В каждом почти человеке совмещаются разные черты. Конечно, одни черты преобладают, другие – скрыты, задавлены. Надо уметь разбудить в людях их лучшие качества и не замечать мелкие недостатки. Спешите установить с людьми добрые отношения. Почти всегда добрые отношения устанавливаются с первых слов. Потом – труднее.
Старые деревья служат предметом усиленного ухода и почитания в Прибалтике, на Кавказе, на Балканах…
В Черногории двухтысячелетние оливковые деревья – поразительные по красоте (около г. Будвы). В Болгарии распространяются изображения «одного старого дерева», растущего около местечка… забыл какого.
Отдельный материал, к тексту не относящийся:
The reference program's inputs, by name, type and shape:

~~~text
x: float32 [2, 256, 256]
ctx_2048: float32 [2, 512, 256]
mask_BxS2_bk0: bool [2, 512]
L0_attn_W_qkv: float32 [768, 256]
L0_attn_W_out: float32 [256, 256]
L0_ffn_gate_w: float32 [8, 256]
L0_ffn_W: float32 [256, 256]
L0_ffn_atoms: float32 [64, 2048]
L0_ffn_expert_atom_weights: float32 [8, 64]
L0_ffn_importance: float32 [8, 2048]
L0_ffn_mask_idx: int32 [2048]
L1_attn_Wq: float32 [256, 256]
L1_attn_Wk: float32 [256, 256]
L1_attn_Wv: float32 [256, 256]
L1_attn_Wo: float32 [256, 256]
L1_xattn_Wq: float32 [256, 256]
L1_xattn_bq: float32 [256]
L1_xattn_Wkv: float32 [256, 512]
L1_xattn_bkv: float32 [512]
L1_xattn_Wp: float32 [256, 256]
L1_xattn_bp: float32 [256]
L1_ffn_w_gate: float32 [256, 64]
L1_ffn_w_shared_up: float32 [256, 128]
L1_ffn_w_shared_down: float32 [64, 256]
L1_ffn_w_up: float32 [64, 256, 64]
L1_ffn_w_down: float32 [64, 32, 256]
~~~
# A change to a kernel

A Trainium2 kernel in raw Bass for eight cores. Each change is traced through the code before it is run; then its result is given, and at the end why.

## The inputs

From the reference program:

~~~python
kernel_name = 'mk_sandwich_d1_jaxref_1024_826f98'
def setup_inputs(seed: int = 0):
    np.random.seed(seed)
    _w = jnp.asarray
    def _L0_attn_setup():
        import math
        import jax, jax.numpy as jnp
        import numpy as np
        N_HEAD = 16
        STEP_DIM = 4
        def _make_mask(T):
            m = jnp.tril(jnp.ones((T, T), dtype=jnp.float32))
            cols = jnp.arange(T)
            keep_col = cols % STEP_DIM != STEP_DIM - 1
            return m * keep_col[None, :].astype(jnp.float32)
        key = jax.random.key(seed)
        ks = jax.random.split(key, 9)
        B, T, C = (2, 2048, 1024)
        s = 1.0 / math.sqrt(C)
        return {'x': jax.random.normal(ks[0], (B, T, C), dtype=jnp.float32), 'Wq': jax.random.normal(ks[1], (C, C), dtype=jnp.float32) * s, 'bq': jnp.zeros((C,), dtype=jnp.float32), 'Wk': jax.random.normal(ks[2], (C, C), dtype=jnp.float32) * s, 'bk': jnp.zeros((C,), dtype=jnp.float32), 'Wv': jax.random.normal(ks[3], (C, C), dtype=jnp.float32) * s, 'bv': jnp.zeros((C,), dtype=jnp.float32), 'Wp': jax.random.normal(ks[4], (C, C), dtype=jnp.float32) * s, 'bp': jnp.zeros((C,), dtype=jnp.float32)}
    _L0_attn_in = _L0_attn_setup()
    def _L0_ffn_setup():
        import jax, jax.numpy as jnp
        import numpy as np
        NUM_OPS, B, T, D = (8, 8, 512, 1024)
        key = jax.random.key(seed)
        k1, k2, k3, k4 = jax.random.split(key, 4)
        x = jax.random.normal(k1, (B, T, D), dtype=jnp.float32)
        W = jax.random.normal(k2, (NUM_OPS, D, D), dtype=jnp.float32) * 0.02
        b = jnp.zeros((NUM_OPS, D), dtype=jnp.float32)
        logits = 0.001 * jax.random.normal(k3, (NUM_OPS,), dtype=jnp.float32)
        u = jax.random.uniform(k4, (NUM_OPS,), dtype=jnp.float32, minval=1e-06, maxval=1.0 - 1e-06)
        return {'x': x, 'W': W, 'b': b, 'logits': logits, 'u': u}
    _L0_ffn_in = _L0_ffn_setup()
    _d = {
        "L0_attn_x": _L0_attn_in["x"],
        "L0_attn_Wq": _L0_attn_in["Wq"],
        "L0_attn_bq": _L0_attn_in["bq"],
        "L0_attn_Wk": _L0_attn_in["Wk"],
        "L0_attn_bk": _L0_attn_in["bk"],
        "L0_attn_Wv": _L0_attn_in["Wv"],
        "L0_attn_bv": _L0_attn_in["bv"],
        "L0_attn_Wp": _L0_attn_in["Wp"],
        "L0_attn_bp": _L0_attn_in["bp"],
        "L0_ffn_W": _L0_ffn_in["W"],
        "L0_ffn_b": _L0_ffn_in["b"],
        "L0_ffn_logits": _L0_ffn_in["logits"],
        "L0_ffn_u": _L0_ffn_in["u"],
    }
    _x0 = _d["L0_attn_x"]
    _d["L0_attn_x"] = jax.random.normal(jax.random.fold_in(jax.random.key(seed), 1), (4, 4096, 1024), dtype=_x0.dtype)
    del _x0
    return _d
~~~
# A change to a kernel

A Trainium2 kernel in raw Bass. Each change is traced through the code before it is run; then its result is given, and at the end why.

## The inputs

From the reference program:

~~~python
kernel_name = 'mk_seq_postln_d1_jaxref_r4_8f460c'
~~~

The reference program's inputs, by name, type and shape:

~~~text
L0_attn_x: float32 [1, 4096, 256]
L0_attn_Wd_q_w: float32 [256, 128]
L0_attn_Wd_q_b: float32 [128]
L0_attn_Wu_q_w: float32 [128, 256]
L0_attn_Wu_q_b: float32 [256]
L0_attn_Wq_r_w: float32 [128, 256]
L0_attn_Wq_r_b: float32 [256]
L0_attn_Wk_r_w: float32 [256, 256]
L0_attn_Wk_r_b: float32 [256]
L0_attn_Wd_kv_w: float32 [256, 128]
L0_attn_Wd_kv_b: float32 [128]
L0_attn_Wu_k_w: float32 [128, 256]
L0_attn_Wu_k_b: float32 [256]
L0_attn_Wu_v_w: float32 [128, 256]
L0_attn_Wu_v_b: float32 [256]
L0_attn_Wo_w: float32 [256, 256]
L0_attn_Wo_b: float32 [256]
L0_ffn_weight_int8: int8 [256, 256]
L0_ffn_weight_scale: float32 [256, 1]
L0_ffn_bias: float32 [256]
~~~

Год его «рождения» – 16… Тоже забыл, – ясно помню, XVII века. А у нас в селе Коломенском деревья (дубы) имеют по 500 лет и не пользуются должным почитанием и вниманием. Гибнут. Может быть, это явление вообще типичное для нас, русских, когда старикам не уступают место в транспорте?
Какой контраст с Кавказом! Мы путешествовали в 87-м году по Волге на теплоходе, на котором было много пассажиров-грузин с детьми. Грузинский мальчик лет 13, которого все на теплоходе считали большим шалуном, на каждой пристани выходил одним из первых и помогал у трапа выйти нам с женой и другим пожилым людям!